State, as a bare number, how many lines below contain "such".

Collected data entries
* * * * *

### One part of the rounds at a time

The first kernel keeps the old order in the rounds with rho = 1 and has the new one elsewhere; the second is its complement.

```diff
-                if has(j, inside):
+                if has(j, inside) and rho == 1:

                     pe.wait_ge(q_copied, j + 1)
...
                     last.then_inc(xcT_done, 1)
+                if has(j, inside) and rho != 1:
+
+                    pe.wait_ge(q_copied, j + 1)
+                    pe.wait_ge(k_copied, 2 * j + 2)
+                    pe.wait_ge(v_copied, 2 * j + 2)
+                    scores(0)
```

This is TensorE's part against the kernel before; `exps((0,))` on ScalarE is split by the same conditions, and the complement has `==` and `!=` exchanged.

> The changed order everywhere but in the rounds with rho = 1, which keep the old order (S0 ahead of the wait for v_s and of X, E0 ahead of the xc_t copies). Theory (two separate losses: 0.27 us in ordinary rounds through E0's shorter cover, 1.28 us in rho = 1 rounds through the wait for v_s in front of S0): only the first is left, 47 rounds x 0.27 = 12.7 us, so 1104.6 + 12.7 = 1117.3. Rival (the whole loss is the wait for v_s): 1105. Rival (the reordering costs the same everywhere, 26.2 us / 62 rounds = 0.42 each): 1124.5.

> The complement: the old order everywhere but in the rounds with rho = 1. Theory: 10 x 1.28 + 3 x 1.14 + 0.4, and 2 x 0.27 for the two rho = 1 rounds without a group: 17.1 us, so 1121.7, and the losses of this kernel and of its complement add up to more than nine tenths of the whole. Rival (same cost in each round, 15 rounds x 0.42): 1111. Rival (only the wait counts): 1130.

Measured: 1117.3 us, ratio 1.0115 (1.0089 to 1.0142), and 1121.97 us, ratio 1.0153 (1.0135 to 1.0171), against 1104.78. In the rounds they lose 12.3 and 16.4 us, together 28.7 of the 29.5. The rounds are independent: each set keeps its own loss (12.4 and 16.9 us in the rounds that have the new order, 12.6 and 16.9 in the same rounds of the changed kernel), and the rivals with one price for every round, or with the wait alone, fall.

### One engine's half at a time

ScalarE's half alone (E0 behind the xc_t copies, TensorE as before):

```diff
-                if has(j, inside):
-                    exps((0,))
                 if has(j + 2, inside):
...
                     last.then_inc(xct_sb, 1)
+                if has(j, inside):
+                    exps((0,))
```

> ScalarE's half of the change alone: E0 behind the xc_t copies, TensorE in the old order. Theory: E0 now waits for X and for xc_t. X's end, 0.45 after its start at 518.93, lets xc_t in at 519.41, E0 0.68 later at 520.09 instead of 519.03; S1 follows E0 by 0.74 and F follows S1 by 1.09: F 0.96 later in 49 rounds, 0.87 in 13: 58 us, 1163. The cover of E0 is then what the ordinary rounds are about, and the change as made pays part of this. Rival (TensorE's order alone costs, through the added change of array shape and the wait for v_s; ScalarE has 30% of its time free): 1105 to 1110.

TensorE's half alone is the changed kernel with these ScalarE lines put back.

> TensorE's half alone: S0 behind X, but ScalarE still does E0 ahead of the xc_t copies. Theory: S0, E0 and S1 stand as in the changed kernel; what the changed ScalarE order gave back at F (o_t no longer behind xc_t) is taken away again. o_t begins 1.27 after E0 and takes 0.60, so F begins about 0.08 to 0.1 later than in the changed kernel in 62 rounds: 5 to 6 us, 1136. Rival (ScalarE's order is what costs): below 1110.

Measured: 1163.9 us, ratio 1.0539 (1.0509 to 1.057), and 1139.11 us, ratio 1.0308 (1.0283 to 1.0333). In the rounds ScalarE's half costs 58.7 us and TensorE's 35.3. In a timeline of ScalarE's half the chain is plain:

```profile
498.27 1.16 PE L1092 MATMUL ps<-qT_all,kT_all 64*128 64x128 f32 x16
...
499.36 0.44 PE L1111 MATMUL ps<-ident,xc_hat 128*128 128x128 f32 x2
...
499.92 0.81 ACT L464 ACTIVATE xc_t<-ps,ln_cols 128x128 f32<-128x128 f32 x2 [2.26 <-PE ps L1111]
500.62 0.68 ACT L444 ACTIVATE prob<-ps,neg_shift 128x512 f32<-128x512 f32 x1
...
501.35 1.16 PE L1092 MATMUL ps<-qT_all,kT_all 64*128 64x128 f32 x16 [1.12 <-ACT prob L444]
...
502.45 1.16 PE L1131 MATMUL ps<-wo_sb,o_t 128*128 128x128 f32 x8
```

* * * * *

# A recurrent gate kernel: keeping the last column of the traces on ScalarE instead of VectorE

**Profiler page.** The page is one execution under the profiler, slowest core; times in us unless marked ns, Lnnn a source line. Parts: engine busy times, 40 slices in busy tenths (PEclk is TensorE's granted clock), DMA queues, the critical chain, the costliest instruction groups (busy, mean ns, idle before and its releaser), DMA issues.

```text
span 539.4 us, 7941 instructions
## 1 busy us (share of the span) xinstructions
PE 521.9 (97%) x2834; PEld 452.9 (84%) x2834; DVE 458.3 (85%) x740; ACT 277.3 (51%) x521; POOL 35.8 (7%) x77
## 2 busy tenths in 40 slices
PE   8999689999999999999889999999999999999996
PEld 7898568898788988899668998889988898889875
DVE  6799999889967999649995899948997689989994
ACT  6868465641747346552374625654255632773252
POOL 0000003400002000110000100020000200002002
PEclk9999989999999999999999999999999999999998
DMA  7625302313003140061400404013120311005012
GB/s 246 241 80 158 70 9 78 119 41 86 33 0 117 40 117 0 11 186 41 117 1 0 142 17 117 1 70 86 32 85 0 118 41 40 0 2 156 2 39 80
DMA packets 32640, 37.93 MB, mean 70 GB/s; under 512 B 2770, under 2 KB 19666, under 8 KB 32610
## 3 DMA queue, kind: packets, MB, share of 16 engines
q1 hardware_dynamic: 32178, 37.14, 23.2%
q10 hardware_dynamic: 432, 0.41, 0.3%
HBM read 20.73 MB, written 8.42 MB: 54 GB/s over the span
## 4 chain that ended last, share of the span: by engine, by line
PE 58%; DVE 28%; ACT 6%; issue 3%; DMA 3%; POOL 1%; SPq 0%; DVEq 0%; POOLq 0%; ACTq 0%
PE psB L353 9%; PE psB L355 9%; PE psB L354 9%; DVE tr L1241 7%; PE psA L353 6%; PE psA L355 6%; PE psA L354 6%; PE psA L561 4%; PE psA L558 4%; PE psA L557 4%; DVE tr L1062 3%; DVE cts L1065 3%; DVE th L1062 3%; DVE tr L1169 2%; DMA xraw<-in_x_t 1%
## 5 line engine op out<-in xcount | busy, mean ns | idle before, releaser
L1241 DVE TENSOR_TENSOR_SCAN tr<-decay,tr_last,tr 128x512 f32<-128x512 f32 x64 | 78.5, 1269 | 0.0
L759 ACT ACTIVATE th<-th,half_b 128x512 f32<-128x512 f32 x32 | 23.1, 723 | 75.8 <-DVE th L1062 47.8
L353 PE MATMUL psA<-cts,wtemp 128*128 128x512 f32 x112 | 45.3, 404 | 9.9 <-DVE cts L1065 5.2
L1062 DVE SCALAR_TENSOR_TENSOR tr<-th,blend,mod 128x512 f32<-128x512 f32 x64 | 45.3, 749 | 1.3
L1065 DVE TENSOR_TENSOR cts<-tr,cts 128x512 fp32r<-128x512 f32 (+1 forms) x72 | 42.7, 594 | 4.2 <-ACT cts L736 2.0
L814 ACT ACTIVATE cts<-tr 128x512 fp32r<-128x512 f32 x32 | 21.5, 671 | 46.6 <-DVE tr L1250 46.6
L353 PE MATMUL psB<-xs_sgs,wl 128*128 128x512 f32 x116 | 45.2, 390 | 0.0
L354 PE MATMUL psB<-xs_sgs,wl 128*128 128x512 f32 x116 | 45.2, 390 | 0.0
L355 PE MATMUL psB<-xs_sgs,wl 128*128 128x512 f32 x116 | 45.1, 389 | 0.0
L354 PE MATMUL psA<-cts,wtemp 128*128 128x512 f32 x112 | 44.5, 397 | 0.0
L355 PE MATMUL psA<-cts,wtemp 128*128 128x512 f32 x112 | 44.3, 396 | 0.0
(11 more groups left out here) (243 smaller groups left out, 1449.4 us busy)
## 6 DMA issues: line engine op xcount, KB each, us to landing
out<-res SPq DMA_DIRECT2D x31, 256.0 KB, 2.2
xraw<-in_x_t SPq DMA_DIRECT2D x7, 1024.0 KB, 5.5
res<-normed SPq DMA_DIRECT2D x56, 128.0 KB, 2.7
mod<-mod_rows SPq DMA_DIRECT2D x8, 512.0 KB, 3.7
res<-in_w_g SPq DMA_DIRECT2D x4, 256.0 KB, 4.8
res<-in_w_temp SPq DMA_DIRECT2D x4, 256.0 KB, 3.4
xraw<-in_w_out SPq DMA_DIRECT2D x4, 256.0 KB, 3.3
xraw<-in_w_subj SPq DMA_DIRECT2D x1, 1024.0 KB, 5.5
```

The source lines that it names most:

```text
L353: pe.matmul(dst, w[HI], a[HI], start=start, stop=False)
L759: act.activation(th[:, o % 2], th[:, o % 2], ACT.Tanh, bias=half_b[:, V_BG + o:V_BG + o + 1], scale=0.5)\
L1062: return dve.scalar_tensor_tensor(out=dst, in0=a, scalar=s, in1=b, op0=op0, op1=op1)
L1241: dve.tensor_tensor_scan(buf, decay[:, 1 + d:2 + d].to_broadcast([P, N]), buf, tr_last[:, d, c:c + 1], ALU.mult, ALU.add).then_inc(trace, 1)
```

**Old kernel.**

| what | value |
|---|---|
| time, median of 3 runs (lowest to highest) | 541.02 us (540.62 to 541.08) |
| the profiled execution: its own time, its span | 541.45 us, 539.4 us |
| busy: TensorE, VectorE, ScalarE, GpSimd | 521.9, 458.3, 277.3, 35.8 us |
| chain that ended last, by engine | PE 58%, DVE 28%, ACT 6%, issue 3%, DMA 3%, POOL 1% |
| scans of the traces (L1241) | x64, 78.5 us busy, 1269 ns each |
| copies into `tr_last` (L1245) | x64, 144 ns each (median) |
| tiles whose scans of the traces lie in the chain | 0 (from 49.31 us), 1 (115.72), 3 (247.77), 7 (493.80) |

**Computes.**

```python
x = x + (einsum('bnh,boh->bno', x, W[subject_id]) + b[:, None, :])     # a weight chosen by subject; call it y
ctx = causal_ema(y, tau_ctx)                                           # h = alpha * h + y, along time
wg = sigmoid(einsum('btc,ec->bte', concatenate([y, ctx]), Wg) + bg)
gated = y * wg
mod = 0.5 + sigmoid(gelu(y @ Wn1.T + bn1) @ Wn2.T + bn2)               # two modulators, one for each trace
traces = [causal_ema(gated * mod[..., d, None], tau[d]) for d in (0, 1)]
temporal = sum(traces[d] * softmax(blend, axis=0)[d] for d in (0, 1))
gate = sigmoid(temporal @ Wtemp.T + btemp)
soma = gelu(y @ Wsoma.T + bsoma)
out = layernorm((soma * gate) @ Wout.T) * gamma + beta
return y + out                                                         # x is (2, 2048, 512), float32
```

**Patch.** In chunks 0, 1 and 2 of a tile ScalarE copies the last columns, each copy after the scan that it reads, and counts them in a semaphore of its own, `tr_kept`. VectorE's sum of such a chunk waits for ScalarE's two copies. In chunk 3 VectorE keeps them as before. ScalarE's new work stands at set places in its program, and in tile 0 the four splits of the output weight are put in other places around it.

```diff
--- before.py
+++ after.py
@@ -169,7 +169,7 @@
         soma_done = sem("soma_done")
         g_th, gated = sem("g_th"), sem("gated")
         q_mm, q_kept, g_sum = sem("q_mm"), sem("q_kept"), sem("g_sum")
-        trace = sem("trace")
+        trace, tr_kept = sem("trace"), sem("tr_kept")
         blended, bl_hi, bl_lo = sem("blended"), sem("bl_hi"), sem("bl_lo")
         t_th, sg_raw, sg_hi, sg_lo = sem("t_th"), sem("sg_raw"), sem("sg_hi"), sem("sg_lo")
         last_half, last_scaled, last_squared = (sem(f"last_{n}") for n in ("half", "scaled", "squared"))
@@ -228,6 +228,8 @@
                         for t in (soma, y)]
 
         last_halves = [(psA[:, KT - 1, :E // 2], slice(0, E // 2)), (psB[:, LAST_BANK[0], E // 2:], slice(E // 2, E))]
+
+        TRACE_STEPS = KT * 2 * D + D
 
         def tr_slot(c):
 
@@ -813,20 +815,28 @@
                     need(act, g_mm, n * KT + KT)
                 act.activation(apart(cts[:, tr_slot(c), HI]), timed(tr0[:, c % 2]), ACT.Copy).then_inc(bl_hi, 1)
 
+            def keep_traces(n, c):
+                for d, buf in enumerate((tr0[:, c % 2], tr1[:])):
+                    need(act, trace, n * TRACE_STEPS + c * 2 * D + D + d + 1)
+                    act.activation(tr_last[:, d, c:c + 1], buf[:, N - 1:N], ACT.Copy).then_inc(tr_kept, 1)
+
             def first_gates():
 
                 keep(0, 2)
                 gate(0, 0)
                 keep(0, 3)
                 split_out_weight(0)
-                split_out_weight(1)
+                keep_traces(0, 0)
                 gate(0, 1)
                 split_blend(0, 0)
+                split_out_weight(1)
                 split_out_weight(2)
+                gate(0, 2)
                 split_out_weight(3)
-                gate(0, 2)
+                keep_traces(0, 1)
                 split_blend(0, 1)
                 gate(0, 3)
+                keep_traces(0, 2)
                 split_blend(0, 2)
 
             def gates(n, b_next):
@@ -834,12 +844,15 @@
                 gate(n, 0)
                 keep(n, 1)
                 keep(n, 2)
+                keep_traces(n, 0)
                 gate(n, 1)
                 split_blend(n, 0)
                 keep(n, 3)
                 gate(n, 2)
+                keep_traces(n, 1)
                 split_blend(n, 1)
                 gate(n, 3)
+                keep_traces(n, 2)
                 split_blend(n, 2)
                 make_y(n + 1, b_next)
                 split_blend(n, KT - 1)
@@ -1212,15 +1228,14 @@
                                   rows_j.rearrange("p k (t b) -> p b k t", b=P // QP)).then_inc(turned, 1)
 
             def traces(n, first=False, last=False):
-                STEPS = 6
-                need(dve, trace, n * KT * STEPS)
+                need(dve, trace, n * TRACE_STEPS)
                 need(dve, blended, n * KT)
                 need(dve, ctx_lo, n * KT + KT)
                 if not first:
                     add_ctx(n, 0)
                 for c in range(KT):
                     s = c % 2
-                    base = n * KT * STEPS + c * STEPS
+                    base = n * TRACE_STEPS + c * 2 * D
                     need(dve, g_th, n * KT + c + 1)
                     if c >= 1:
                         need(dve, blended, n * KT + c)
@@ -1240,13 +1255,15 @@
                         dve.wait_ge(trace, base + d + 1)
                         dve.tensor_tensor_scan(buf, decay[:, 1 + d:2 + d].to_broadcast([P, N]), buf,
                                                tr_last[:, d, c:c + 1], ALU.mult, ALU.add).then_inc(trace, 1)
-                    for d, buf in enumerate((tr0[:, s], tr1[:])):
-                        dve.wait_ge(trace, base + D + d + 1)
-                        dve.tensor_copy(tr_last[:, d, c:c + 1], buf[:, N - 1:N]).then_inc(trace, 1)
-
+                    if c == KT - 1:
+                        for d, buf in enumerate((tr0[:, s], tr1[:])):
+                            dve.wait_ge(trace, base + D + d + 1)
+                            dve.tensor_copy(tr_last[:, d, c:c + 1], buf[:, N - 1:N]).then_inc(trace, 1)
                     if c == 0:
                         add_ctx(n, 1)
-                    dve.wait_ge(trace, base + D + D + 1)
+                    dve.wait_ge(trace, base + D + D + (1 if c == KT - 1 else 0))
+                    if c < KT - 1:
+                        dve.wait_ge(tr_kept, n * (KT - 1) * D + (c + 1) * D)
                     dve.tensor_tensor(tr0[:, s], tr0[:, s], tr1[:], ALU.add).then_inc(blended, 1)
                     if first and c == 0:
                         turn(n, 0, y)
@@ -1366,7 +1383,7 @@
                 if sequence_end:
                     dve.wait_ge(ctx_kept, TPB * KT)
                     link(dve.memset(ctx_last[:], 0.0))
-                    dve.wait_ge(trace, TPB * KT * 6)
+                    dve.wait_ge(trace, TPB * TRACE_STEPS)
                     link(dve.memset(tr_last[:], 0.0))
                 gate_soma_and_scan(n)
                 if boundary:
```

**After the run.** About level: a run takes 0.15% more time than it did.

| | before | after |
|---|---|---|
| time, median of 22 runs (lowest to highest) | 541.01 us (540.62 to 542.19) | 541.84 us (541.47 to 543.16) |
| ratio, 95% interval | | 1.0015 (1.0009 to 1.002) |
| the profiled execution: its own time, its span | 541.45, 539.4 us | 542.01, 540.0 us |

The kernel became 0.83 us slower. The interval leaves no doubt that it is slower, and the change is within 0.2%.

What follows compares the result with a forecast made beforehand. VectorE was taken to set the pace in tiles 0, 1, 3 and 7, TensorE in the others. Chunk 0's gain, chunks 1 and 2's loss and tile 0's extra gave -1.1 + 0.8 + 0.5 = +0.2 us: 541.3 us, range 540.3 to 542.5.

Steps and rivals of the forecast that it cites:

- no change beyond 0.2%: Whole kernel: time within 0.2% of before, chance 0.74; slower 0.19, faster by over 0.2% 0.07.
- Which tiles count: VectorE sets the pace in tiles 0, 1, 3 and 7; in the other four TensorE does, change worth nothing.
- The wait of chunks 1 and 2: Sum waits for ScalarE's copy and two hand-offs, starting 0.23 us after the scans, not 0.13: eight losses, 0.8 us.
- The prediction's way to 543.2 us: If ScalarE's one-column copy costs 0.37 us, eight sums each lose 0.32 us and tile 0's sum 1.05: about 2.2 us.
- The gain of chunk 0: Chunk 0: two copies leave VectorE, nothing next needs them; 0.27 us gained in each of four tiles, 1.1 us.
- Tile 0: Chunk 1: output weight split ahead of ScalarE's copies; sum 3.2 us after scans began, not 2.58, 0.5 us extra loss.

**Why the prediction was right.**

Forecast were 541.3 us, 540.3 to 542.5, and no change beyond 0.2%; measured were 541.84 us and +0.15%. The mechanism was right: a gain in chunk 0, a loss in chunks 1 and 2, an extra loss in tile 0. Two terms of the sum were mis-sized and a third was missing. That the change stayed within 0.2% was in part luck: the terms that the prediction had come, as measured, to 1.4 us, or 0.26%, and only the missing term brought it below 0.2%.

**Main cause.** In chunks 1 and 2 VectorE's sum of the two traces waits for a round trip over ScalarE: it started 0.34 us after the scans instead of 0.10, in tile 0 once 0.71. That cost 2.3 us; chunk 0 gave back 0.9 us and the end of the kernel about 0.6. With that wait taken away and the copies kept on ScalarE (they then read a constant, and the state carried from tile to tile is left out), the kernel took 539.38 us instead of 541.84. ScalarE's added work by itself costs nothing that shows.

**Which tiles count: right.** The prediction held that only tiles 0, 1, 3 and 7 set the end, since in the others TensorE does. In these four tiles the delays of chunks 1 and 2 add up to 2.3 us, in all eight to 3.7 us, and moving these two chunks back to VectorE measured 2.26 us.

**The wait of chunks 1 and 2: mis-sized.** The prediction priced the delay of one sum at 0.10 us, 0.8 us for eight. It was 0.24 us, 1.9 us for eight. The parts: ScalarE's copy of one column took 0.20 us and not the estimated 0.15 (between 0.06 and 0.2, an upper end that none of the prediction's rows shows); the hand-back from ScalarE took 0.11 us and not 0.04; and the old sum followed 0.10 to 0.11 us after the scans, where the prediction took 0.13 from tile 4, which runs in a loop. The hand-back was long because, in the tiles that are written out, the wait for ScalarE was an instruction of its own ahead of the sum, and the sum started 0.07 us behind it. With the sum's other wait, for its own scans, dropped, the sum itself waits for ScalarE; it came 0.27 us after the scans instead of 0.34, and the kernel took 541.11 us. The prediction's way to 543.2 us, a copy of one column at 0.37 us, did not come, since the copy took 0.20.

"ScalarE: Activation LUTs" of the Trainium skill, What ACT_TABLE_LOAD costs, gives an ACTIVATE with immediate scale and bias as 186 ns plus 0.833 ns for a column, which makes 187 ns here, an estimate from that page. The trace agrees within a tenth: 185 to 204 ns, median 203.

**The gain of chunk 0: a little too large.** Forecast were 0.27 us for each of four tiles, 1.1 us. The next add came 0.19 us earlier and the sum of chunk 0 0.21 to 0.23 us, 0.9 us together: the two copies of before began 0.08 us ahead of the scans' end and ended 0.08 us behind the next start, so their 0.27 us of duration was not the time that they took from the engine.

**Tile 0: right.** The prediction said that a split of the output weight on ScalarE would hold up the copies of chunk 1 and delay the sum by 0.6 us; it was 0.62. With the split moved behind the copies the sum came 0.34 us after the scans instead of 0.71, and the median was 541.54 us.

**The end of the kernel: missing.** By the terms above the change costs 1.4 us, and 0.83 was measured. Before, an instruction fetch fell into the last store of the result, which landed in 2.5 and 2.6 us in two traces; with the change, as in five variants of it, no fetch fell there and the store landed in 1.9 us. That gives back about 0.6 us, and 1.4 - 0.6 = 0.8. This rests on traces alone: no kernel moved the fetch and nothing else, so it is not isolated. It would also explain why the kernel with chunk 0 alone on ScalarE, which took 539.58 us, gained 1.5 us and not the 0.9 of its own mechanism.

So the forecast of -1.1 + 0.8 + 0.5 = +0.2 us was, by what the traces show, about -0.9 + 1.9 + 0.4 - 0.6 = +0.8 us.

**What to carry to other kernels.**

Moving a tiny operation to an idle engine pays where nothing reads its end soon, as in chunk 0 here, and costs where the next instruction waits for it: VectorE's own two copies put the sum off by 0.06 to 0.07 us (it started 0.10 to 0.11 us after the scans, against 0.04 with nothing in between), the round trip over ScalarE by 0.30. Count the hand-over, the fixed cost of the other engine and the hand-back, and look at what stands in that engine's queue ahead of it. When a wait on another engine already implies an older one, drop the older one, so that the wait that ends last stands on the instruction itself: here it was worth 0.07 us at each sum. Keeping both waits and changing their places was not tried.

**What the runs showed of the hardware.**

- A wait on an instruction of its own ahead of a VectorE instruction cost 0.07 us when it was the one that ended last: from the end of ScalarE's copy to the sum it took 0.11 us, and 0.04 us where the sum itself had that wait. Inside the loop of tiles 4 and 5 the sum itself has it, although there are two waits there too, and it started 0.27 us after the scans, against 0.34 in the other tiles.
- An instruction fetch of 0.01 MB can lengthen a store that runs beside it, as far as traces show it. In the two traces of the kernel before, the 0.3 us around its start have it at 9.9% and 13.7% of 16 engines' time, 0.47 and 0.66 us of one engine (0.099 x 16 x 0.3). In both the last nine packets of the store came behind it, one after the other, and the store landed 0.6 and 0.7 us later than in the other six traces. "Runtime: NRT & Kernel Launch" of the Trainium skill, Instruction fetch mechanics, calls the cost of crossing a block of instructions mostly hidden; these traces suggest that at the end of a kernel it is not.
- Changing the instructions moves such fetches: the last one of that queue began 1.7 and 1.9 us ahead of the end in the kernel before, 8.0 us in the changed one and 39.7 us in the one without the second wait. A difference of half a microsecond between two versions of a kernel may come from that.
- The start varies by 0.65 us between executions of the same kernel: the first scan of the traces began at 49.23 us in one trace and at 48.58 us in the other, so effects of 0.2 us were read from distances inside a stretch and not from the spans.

* * * * *

> _RESPONSE TO THE TASK_
2